Paolo si dimostra subito particolarmente affezionato a questa
comunità che lo ha accolto dopo le fatiche morali e fisiche subite a Filippi (At 16,19-40). Egli,
in questo testo, vuole sottolineare la chiarezza e l’onestà della proposta che fa del Vangelo e vuole
richiamare la gratuità della sua opera. Egli sa che il Vangelo è Gesù, dono del Padre, e la sua
vocazione deve prendere atto di testimoniare l’amore di Gesù, totalmente gratuito come dono del Padre. Paolo ha capito che la gratuità è la discriminante per scoprire
l’opera di Dio.. In tal modo aiuta anche noi un’analisi puntuale delle cose che Paolo enumera. - “Non ho cercato di piacere agli uomini e quindi non mi sono
permesso di adulare per aprirmi un varco nella comprensione e nella simpatia delle
persone; - Non ho cercato la gloria umana né da voi né da altri, pur
potendolo fare, in nome della mia autorità; - Sono stato amorevole tra voi come una madre che ha cura dei
figli; - Nel mio attaccamento a voi vi avrei dato anche gratuitamente
la vita; - Sempre per gratuità, ho lavorato duramente giorno e notte per
guadagnarmi il pane e non essere di peso a nessuno; - Con ogni mezzo e gratuitamente ho cercato di parlarvi, di
darvi esempio e di incoraggiarvi alla sapienza ed all’accogliere il Vangelo di Gesù
che io mi glorio di portare come una missione ed un compito. E’ la vocazione: che Dio mi ha affidato.

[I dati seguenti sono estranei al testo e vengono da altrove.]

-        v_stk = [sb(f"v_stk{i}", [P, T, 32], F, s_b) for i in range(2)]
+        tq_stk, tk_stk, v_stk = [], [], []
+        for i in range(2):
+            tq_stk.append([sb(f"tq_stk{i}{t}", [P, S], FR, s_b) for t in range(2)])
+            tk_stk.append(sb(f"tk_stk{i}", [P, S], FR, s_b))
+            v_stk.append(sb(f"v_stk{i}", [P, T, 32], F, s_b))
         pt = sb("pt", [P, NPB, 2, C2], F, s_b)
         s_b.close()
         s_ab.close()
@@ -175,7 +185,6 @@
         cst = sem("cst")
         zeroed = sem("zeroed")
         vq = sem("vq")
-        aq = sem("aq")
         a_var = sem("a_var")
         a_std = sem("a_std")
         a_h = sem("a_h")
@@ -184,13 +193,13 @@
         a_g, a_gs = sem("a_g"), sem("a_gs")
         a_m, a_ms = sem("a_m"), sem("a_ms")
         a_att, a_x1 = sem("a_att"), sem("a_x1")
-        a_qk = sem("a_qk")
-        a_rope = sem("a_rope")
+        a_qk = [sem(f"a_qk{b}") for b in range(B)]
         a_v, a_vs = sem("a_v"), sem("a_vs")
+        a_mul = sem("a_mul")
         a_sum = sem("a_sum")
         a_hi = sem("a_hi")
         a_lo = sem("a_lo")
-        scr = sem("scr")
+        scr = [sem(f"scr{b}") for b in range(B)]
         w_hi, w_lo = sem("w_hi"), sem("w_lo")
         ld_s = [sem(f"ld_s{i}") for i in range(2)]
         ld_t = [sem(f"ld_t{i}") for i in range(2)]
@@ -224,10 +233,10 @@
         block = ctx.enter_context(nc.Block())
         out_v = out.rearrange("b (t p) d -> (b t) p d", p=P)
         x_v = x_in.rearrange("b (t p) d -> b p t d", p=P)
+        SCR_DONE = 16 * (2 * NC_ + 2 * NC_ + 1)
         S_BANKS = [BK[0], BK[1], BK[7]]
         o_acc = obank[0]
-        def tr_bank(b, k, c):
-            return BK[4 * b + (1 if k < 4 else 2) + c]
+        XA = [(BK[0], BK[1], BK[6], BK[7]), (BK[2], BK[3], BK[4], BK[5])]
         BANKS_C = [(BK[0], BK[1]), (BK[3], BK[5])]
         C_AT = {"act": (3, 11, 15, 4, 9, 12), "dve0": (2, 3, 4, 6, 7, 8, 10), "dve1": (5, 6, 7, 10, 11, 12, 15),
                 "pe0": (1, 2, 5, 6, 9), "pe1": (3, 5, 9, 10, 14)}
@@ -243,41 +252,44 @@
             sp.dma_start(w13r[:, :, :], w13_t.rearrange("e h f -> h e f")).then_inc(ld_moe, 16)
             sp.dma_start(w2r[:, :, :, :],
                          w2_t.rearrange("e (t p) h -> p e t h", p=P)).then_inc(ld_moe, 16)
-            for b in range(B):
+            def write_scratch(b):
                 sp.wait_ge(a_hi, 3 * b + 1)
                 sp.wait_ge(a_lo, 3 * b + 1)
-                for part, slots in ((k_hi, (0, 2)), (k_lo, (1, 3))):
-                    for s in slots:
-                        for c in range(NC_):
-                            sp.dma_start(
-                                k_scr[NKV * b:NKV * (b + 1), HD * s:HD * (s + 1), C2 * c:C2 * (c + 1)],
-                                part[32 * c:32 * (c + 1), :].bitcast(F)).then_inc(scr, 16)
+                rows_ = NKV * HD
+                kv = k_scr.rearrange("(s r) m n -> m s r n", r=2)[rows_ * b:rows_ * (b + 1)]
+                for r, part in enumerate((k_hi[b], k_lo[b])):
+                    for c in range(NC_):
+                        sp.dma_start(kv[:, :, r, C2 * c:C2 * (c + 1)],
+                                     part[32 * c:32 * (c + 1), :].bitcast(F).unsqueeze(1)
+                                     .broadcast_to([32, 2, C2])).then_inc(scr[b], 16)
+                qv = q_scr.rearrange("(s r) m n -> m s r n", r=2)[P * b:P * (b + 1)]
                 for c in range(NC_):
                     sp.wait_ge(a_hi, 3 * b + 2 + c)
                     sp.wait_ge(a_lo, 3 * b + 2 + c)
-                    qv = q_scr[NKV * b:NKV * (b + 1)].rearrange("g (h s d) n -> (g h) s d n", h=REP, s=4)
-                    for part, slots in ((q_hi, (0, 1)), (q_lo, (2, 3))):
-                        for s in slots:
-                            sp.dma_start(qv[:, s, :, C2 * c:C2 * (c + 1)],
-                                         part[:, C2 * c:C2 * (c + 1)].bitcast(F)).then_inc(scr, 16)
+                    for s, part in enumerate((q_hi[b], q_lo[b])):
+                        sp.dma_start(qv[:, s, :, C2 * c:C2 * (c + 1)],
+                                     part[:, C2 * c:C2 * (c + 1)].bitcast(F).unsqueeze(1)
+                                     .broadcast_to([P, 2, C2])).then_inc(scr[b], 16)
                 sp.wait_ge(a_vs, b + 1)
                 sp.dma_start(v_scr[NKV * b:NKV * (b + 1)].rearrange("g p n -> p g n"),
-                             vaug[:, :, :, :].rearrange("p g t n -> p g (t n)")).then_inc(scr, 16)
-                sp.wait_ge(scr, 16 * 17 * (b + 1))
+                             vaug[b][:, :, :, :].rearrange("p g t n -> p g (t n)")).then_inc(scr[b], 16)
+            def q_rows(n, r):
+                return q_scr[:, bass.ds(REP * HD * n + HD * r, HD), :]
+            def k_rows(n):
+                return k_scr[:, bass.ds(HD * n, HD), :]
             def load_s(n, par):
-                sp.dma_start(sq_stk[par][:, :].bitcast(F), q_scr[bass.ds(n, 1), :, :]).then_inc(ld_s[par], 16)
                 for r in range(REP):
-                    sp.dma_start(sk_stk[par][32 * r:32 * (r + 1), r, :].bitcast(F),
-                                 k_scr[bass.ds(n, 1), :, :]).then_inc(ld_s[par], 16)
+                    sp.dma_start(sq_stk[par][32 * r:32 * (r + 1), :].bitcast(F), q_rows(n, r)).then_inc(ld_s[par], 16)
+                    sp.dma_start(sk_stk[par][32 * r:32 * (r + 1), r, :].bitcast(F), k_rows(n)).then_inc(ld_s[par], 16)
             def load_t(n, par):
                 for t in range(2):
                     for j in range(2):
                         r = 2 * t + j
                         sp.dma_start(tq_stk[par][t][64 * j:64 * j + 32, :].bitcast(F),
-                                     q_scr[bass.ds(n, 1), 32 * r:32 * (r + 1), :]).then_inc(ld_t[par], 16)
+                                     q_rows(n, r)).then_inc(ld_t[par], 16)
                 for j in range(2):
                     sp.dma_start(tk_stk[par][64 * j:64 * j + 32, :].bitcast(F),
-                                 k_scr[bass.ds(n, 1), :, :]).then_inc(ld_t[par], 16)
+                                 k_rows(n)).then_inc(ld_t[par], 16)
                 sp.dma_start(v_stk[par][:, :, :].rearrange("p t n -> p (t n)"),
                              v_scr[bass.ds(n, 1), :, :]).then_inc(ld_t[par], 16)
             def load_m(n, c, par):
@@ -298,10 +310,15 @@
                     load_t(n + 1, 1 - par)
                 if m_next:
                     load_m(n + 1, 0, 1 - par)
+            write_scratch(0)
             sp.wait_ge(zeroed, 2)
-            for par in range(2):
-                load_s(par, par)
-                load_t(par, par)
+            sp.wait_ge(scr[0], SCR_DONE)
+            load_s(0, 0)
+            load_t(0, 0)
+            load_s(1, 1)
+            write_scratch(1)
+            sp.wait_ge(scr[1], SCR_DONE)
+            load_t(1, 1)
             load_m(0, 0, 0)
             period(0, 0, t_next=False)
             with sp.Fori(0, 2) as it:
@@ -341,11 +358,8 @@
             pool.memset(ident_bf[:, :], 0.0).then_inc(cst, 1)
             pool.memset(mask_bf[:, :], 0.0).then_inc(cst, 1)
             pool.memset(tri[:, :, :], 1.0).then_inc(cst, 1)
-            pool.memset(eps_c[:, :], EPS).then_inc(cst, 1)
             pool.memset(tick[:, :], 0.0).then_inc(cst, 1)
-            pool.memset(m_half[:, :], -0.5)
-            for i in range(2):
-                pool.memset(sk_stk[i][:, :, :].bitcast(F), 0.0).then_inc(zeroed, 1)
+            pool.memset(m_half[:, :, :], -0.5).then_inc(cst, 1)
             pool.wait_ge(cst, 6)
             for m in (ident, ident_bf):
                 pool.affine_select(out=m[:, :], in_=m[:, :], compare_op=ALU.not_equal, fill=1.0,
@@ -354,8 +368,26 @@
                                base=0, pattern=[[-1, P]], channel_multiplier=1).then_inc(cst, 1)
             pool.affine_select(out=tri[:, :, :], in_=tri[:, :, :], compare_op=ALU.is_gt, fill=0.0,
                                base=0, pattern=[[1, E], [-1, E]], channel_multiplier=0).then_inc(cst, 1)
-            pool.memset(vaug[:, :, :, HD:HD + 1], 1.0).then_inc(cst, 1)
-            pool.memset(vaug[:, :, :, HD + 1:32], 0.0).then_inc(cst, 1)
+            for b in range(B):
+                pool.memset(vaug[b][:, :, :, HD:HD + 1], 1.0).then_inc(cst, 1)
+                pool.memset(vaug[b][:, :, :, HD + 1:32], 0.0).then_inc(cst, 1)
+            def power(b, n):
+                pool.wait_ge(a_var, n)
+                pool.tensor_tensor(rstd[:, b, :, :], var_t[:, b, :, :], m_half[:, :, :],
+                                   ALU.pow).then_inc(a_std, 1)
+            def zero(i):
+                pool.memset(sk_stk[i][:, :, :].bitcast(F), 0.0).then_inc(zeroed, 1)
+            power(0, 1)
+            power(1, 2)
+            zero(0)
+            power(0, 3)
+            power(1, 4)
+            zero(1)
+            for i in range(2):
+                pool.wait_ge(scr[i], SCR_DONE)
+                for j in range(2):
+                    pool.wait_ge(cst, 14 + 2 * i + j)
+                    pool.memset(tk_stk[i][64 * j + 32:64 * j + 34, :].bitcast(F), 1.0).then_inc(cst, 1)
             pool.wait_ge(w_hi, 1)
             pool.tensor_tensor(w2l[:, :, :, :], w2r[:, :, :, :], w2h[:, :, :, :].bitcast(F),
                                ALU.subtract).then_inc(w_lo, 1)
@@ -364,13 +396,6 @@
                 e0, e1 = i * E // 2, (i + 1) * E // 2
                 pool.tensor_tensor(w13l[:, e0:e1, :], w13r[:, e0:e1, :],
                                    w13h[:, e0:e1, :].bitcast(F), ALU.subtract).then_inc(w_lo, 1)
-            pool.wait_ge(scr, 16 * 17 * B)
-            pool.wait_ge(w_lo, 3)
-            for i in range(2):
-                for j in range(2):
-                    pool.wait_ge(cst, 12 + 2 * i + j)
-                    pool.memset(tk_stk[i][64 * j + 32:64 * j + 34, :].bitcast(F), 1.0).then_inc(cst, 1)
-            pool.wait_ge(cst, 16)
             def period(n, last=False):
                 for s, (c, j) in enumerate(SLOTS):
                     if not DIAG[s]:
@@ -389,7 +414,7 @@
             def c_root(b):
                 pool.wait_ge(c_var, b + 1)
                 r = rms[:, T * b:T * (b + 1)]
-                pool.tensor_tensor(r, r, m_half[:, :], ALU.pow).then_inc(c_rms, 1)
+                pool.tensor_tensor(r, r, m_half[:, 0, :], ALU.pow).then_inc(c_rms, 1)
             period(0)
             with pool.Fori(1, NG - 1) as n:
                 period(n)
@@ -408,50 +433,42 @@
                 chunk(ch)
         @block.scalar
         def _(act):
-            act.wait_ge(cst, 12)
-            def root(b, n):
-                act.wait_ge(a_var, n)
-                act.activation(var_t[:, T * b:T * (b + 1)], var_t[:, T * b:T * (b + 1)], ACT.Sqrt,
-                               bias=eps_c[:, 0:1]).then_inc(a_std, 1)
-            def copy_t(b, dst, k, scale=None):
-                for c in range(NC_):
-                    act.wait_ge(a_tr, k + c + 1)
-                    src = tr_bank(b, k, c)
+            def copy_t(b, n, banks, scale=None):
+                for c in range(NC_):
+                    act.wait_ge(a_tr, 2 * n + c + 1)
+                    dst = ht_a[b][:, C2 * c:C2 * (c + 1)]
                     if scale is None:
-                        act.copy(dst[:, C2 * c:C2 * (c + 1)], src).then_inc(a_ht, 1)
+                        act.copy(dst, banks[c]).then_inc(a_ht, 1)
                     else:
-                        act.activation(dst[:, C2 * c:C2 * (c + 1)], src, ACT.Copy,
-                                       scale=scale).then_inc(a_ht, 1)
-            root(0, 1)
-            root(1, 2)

Mi sono sforzato di non piacere agli uomini ma a Dio che conosce il cuore di ciascuno”; - Il compito educativo non è solo materno ma ugualmente paterno
e Paolo sente che deve svolgere insieme questo ruolo, prezioso ed importante,
valorizzato particolarmente nel mondo ebraico, poiché è il padre che trasmette la Sapienza di Dio alle
nuove generazioni. - Per questo Paolo chiede ai cristiani ed anche a Dio di
essergli “testimoni del suo comportamento: “santo, giusto e irreprensibile"; - Paolo ricorda che “abbiamo esortato ciascuno di voi, e
incoraggiato e scongiurato di comportarvi in maniera degna di Dio" (vv 11-12). - In questa prima lettera ai Tessalonicesi, Paolo utilizza la
parola greca “parresia” che significa: "parlare con chiarezza, coraggio e verità" e constata
che non è stata vuota la sua presenza né tanto meno inutile. Paolo, in tal modo, ha chiarito un atteggiamento fondamentale
dell'adulto credente: operare nella gratuità. E’ la caratteristica essenziale di Dio che Gesù ha
tradotto ogni giorno e che lo sforzo che la Comunità cristiana dovrebbe riproporre nei suoi criteri, stili,
proposte, operosità. Nel mondo è così stupefacente che insieme meraviglia, e crea diffidenza, sospetto
e dubbi di ambiguità. Eppure, anche se difficile, è un orizzonte da tenere continuamente presente. |
Marco10, 35-45 In quel tempo. Gli si avvicinarono Giacomo e Giovanni, i figli di Zebedeo,
dicendogli: «Maestro, vogliamo che tu faccia per noi quello che tichiederemo». Egli disse loro: «Che cosa volete che io faccia per voi?». Gli
risposero: «Concedici di sedere, nella tua gloria, uno
alla tua destra e uno alla tua sinistra». Gesù disse loro: «Voi non sapete
quello che chiedete. Potete bere il calice che io bevo, o
essere battezzati nel battesimo in cui io sono battezzato?». Gli risposero: «Lo
possiamo». E Gesù disse loro: «Il calice che io
bevo anche voi lo berrete, e nel battesimo in cui io sono battezzato anche voi
sarete battezzati.
Ma sedere alla mia destra o alla mia sinistra non sta a me concederlo; è per
coloro per i quali è stato preparato».
Gli altri dieci, avendo sentito, cominciarono a indignarsi con Giacomo e
Giovanni.
Allora Gesù li chiamò a sé e disse loro: «Voi sapete che coloro i quali sono
considerati i governanti delle nazioni dominano su di
esse e i loro capi le opprimono. Tra voi però non è così; ma chi vuole diventare
grande tra voi sarà vostro servitore,
e chi vuole essere il primo tra voi sarà schiavo di tutti. Anche il Figlio
dell’uomo infatti non è venuto per farsi servire, ma per servire e
dare la propria vita in riscatto per molti».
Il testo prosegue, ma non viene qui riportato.